> **WORK REQUEST**
What lines of the data below hold "columns"? Show them.

> **TASK DATA**
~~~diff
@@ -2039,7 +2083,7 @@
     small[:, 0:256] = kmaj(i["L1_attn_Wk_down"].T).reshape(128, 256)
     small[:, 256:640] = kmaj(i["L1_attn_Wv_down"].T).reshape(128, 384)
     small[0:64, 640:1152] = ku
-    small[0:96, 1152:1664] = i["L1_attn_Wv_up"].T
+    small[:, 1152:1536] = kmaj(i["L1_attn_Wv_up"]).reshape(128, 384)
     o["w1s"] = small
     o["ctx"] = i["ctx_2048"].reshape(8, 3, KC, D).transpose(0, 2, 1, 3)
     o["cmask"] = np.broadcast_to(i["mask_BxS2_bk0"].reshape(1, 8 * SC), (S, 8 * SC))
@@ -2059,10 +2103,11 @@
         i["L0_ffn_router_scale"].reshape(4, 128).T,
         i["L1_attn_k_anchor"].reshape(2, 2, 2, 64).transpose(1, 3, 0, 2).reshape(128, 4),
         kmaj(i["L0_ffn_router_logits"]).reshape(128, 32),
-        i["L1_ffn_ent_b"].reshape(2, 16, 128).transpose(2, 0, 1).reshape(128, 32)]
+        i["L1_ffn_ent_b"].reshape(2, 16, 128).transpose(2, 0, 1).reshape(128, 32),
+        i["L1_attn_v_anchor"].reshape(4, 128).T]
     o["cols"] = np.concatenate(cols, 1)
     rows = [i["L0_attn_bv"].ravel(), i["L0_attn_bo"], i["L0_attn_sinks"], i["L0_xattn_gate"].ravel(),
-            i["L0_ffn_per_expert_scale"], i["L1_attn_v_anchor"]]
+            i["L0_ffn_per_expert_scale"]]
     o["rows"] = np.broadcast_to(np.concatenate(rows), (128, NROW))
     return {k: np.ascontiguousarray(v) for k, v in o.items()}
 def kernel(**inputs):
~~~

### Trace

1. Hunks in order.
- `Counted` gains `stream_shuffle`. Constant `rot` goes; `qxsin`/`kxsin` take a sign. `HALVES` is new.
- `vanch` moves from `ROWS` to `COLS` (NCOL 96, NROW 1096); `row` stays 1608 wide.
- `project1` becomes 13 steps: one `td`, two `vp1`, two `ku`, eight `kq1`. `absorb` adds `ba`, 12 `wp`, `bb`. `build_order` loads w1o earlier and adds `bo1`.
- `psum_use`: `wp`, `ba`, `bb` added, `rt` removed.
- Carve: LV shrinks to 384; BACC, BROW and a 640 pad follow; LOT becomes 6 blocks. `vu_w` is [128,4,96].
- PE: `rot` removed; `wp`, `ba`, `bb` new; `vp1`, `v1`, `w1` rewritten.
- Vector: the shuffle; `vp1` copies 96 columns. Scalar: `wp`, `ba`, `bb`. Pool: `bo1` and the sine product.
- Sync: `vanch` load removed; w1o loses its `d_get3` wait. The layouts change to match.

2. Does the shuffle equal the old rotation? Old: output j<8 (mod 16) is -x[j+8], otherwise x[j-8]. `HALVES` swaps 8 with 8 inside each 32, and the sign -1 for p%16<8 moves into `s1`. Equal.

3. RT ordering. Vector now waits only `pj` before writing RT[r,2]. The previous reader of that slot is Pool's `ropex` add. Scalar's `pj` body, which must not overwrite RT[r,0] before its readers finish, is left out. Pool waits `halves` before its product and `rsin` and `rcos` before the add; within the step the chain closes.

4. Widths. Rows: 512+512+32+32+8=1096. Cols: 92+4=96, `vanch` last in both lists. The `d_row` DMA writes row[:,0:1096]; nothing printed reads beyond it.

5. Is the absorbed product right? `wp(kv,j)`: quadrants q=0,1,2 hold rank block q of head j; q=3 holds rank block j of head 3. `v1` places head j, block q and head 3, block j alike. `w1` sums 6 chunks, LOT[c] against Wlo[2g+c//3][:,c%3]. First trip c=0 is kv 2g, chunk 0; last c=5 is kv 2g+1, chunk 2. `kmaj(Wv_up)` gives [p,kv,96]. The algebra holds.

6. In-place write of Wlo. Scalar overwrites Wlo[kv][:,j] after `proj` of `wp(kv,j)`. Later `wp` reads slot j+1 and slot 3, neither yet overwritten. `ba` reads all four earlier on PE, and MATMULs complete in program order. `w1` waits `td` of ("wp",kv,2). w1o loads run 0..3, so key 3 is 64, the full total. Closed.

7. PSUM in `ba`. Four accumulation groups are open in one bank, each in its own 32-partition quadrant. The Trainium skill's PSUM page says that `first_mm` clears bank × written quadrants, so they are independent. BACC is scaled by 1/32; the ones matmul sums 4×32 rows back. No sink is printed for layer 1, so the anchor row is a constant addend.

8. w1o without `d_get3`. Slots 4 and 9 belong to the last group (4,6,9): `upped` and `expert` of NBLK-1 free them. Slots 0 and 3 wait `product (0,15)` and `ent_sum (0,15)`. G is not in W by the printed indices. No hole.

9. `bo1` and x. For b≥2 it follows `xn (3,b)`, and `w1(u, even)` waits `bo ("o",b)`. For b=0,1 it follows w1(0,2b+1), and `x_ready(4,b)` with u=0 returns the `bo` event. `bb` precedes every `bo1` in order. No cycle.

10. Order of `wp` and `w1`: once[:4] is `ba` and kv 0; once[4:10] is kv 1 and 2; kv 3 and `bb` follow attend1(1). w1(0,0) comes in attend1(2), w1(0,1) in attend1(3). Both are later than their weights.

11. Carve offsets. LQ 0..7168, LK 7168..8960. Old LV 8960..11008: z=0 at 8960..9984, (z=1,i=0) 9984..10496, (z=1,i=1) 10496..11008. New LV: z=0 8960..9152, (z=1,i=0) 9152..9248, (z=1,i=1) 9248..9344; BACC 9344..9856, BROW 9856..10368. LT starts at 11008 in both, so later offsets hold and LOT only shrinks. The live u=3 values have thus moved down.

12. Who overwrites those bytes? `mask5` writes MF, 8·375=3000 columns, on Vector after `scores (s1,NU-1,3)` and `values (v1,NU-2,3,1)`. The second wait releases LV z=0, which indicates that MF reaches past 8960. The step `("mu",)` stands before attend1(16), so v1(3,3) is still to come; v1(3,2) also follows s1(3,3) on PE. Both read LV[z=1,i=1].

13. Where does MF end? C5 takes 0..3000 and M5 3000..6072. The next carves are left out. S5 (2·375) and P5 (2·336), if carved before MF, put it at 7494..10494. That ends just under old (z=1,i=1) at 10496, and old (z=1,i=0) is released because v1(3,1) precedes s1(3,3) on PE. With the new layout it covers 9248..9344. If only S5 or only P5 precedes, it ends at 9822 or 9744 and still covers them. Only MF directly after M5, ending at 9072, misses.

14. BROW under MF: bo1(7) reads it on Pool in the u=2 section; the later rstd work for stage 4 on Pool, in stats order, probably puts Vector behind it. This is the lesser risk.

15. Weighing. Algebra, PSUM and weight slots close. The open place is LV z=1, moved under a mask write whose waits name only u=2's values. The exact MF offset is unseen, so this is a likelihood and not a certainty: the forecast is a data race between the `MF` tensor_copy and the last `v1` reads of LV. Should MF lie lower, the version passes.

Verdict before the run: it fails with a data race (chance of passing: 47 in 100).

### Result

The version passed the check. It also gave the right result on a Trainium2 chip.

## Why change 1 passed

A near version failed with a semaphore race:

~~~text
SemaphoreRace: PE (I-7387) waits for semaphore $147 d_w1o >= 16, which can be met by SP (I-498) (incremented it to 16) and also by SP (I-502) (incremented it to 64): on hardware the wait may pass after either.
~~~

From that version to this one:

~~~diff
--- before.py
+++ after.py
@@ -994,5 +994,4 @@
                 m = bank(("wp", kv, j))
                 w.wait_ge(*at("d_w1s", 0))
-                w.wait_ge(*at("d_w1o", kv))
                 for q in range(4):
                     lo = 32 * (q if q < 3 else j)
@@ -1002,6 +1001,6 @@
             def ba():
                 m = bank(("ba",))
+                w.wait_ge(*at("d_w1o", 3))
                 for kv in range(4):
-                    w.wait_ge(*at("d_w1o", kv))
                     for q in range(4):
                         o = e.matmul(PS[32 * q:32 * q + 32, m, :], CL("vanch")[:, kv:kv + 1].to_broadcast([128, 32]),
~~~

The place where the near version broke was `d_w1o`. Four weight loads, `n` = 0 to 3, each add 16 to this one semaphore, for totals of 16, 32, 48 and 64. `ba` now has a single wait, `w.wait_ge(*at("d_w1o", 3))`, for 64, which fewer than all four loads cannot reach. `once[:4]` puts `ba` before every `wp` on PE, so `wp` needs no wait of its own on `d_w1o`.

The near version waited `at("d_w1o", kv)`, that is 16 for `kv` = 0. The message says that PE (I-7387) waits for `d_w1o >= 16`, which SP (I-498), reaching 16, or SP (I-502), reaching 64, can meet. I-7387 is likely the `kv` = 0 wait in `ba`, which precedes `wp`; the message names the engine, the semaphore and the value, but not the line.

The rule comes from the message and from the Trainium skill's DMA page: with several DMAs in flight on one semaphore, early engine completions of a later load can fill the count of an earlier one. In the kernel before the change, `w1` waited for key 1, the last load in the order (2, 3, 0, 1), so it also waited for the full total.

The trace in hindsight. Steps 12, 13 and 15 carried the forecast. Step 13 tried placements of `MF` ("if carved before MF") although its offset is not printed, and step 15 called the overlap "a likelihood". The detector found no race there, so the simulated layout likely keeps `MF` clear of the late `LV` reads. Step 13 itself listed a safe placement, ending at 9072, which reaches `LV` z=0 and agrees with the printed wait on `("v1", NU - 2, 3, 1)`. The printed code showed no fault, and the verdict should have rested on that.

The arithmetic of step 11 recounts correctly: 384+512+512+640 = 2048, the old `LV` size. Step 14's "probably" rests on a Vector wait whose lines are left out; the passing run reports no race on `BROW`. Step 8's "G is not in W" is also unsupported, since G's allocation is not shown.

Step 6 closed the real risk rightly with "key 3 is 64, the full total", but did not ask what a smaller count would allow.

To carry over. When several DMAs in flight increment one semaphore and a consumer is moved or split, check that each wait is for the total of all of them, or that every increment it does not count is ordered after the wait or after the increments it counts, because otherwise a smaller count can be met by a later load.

> **ANSWER SPACE**
- Vector: the shuffle; `vp1` copies 96 columns. Scalar: `wp`, `ba`, `bb`. Pool: `bo1` and the sine product.
12. Who overwrites those bytes? `mask5` writes MF, 8·375=3000 columns, on Vector after `scores (s1,NU-1,3)` and `values (v1,NU-2,3,1)`. The second wait releases LV z=0, which indicates that MF reaches past 8960. The step `("mu",)` stands before attend1(16), so v1(3,3) is still to come; v1(3,2) also follows s1(3,3) on PE. Both read LV[z=1,i=1].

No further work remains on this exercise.